Pursuant to Local Rule 72.1(E)(4), any party may object to this recommendation within ten (10) days after being served with a copy thereof.
Dated: September____, 2000
Karen K. Klein
United States Magistrate Judge
1. Plaintiff insists as she did in earlier efforts to litigate this matter, that this is a civil rights action for professional malpractice and not an action for judicial review of the Commissioner's decision denying her disability benefits. However, she has not alleged a viable civil rights claim. Instead, her complaint alleges "the defendant, Social Security Administration, has wrongfully and in bad faith withheld benefits due to the plaintiff" and "defendant's refusal to pay benefits due has compelled plaintiff to initiate litigation to recover those benefits." (Complaint at ¶ 14 and ¶ 14(d)). In addition to compensatory and punitive damages, her complaint seeks "a judgment requiring defendant to pay the total sum of past due benefits . . ." or "a declaration that plaintiff is entitled to SSA and SSI benefits for disability." (Complaint at ¶ 31). Thus, her action is properly construed as one for judicial review of the decision denying her application for benefits.

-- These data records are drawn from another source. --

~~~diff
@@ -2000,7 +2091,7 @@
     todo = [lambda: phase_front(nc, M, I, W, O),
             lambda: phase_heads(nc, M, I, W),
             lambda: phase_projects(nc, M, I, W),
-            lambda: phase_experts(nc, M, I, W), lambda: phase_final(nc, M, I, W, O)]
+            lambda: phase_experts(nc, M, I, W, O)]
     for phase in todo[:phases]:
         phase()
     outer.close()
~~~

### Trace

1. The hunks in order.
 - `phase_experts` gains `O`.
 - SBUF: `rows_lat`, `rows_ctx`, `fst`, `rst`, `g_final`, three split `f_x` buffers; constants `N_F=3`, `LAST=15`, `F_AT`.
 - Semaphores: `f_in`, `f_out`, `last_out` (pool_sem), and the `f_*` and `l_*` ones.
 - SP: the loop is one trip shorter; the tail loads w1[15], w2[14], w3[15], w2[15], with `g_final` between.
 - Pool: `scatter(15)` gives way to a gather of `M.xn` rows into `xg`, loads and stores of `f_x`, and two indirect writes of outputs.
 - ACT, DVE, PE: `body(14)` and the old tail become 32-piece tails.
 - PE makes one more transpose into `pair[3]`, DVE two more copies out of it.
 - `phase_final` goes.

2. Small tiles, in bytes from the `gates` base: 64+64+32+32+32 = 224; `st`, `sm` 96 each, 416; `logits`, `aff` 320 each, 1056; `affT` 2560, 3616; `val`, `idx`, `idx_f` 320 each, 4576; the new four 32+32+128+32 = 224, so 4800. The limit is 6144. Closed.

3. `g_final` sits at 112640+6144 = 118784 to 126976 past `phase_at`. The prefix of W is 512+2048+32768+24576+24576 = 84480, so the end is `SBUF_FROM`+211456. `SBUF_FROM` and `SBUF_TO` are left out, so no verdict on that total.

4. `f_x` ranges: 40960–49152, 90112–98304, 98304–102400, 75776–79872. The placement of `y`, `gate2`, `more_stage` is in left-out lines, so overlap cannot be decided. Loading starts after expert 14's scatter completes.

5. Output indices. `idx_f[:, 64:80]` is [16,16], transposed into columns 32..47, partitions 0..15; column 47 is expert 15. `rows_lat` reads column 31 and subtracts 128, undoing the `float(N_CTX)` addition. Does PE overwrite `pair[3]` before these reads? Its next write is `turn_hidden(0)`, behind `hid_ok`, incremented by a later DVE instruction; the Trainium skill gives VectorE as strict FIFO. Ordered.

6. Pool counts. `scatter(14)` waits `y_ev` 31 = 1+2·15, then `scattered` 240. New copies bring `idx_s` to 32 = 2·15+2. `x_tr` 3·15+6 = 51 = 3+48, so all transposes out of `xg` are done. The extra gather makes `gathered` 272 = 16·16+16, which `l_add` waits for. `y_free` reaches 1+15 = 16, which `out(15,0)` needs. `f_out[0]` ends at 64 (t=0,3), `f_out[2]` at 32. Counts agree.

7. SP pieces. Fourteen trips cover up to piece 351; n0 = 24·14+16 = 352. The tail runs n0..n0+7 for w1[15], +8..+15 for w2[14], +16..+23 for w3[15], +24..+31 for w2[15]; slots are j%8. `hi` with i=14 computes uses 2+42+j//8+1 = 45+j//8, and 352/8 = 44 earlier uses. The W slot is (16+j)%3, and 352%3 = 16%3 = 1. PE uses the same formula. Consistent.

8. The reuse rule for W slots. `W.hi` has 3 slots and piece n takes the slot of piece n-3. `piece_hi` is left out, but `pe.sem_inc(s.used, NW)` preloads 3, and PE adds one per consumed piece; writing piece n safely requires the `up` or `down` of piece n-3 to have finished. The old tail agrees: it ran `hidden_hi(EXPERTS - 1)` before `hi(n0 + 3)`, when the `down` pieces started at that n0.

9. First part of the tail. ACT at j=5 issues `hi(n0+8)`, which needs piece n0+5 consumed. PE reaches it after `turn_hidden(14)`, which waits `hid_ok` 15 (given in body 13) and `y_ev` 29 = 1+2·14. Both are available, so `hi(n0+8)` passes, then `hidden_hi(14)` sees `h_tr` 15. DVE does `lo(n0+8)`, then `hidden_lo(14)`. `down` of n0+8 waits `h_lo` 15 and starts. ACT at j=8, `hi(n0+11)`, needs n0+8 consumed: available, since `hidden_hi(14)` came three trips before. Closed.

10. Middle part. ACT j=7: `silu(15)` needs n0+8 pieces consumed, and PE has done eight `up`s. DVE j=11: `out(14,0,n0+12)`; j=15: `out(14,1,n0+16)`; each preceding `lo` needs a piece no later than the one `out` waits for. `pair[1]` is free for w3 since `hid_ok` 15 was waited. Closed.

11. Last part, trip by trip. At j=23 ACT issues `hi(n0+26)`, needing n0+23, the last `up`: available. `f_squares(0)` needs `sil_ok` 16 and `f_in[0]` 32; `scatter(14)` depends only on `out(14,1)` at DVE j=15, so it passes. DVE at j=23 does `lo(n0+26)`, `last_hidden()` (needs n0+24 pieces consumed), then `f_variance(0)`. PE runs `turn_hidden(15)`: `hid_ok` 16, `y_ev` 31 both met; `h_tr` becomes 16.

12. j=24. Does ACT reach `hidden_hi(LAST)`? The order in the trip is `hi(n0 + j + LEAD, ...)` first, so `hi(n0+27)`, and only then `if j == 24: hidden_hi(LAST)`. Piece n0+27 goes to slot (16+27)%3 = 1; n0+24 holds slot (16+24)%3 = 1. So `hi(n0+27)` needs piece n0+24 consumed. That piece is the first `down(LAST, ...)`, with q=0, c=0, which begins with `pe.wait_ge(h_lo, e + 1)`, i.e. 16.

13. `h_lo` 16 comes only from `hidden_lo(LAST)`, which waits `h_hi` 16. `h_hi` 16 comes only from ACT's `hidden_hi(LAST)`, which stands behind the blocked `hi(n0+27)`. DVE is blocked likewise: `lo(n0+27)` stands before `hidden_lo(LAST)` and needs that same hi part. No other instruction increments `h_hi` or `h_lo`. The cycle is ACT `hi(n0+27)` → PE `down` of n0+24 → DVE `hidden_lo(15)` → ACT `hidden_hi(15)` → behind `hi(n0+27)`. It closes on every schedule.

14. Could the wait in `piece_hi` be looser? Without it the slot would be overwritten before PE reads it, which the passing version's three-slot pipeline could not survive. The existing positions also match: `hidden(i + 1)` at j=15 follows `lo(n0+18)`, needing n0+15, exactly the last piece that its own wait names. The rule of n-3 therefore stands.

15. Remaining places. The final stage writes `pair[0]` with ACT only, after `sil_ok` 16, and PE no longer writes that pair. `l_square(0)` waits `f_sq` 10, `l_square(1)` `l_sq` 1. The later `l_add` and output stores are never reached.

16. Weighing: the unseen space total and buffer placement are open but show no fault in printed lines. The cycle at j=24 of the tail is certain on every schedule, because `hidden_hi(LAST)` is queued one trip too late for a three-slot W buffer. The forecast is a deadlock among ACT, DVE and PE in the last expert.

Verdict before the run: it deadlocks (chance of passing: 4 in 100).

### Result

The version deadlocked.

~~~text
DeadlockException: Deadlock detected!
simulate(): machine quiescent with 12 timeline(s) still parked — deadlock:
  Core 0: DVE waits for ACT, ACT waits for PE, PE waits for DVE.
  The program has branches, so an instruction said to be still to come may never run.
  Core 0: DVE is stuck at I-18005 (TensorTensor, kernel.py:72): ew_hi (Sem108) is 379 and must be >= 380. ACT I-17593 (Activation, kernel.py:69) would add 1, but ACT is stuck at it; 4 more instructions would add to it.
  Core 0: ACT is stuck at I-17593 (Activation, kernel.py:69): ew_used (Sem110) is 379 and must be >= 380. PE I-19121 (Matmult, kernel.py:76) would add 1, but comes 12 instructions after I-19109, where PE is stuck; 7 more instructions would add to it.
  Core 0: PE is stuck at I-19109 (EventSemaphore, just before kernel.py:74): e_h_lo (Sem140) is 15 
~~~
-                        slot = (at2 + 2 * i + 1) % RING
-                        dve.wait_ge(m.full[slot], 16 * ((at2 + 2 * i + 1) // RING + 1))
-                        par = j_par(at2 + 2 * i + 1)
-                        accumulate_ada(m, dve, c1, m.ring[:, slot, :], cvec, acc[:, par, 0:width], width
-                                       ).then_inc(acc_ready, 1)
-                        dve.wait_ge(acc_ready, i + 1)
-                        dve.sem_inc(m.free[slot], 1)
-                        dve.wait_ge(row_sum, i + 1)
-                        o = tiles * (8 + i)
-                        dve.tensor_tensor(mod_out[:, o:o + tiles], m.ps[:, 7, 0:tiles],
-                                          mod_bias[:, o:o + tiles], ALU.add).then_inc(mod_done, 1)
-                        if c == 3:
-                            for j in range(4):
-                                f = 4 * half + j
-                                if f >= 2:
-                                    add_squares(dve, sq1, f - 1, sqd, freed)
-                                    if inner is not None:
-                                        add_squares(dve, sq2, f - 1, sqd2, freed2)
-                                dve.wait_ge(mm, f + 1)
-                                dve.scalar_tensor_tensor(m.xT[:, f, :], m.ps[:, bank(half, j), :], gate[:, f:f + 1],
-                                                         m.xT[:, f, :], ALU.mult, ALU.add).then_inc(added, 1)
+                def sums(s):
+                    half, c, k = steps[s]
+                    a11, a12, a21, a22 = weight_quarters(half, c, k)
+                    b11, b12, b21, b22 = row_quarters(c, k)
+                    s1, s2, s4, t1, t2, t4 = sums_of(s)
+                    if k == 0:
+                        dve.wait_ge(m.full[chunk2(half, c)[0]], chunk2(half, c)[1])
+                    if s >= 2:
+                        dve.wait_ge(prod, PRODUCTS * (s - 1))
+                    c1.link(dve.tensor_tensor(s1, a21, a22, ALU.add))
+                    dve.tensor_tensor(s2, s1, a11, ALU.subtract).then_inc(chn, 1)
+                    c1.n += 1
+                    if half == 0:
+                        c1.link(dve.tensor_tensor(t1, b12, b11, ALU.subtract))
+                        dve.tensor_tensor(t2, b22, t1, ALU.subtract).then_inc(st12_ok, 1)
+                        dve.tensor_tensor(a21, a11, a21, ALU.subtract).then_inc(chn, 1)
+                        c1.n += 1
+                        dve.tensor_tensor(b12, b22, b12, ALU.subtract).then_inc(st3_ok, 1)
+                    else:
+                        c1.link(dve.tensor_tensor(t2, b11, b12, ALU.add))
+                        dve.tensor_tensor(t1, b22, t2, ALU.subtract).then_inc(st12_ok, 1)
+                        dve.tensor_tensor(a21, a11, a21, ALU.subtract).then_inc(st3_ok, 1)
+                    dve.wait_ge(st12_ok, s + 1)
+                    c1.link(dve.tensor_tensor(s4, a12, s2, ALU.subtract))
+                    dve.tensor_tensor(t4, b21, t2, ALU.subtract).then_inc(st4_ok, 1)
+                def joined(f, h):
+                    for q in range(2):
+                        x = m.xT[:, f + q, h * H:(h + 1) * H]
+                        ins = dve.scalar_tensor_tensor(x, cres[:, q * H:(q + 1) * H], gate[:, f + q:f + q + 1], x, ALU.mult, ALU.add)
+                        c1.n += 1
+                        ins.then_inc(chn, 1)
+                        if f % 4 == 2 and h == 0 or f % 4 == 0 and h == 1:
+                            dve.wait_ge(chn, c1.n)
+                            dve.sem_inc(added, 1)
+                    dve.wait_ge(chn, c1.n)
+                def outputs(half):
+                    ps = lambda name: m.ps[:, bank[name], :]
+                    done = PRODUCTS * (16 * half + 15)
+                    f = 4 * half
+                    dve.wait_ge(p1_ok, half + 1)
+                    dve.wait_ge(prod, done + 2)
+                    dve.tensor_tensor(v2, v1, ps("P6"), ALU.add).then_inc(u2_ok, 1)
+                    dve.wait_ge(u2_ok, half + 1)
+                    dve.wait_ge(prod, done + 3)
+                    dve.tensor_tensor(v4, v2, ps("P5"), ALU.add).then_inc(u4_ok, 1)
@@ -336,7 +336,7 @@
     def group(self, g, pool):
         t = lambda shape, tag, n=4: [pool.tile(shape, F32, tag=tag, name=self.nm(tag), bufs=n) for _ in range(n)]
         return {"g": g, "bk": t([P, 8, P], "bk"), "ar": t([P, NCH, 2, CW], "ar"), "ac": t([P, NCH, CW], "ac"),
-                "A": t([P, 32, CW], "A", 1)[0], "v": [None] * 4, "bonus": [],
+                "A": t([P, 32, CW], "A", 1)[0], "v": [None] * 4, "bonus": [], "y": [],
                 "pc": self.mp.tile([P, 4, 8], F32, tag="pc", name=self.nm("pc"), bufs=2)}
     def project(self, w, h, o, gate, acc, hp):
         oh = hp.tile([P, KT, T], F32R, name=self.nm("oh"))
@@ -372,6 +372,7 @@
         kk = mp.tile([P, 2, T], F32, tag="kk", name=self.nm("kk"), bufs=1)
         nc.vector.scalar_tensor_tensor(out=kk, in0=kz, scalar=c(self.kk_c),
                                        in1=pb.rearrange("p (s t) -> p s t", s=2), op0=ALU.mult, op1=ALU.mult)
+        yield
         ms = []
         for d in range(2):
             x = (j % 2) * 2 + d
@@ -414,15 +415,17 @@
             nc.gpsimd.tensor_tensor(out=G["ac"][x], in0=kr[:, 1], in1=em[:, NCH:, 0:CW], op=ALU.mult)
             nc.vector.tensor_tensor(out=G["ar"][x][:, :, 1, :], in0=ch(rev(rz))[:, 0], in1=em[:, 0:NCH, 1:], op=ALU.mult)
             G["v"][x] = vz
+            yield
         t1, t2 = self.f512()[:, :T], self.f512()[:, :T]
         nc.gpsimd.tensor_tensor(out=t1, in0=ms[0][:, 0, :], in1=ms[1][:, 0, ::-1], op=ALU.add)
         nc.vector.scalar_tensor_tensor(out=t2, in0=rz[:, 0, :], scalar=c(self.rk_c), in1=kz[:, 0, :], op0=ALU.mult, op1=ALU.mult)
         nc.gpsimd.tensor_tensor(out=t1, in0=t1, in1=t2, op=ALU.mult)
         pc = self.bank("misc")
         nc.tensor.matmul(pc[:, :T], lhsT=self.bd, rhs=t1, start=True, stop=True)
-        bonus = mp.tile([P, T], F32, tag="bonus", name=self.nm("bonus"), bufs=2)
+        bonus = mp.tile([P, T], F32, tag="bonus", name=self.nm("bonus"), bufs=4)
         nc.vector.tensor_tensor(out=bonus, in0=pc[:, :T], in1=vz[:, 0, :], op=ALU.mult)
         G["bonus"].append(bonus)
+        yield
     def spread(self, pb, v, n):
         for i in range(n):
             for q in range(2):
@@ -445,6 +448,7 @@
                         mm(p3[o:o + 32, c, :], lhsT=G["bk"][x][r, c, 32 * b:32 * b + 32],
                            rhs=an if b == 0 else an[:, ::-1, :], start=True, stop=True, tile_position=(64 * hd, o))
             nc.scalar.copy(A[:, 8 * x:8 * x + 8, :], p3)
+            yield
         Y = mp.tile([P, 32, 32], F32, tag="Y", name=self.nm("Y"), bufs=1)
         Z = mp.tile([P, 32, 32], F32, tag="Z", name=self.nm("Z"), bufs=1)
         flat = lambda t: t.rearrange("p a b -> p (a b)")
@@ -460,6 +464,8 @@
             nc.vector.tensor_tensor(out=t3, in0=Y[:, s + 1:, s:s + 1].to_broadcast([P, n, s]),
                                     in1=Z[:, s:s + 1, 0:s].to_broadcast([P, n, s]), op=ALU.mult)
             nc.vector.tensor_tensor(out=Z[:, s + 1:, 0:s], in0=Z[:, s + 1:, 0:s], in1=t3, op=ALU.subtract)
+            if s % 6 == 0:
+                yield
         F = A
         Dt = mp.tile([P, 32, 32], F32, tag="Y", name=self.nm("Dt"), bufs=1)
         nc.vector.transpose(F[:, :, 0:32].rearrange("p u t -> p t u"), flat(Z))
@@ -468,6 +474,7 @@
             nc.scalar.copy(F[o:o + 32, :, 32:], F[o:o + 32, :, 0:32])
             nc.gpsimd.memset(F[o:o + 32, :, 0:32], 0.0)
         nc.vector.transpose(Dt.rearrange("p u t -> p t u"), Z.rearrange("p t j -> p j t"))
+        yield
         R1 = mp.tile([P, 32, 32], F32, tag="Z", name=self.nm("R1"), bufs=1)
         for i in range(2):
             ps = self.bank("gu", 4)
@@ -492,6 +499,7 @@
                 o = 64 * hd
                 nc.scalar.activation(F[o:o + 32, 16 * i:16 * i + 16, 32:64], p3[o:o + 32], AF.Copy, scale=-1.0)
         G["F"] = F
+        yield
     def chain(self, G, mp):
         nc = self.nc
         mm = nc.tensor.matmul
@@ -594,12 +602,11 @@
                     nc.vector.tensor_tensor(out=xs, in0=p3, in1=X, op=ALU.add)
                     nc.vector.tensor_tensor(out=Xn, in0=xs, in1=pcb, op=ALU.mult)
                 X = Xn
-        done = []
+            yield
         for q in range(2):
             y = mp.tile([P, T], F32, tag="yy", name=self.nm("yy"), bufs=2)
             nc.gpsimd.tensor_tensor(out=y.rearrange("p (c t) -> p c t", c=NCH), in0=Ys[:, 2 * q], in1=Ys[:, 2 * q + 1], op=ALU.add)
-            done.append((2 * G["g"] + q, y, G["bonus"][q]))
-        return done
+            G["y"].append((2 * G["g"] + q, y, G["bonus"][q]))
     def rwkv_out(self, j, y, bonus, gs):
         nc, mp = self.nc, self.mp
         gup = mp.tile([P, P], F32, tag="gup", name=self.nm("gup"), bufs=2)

2. "Substantial gainful activity means the performance of substantial services with reasonable regularity either in competitive or self-employment." Thomas v. Sullivan, 876 F.2d 666, 669 (8th Cir. 1989).
3. "Basic work activities" are defined as "the abilities and aptitudes necessary to do most jobs," including:
(1) Physical functions such as walking, standing, sitting, lifting, pushing, pulling, reaching, carrying, or handling;
(2) Capacities for seeing, hearing, and speaking;
(3) Understanding, carrying out, and remembering simple instructions;
(4) Use of judgment;
(5) Responding appropriately to supervision, co-workers and usual work situations; and
(6) Dealing with changes in a routine work setting.
20 C.F.R. § 404.1521(b) (1997).
4. The federal regulations provide, "If new and material evidence is submitted, the Appeals Council shall consider the additional evidence only where it relates to the period on or before the date of the administrative law judge hearing decision." 20 C.F.R. § 404.970(b). It is not clear whether the Appeals Council evaluated some or any of the new evidence, but this fact does not alter the rule requiring the new evidence to relate to the period on or before the date of the ALJ hearing decision.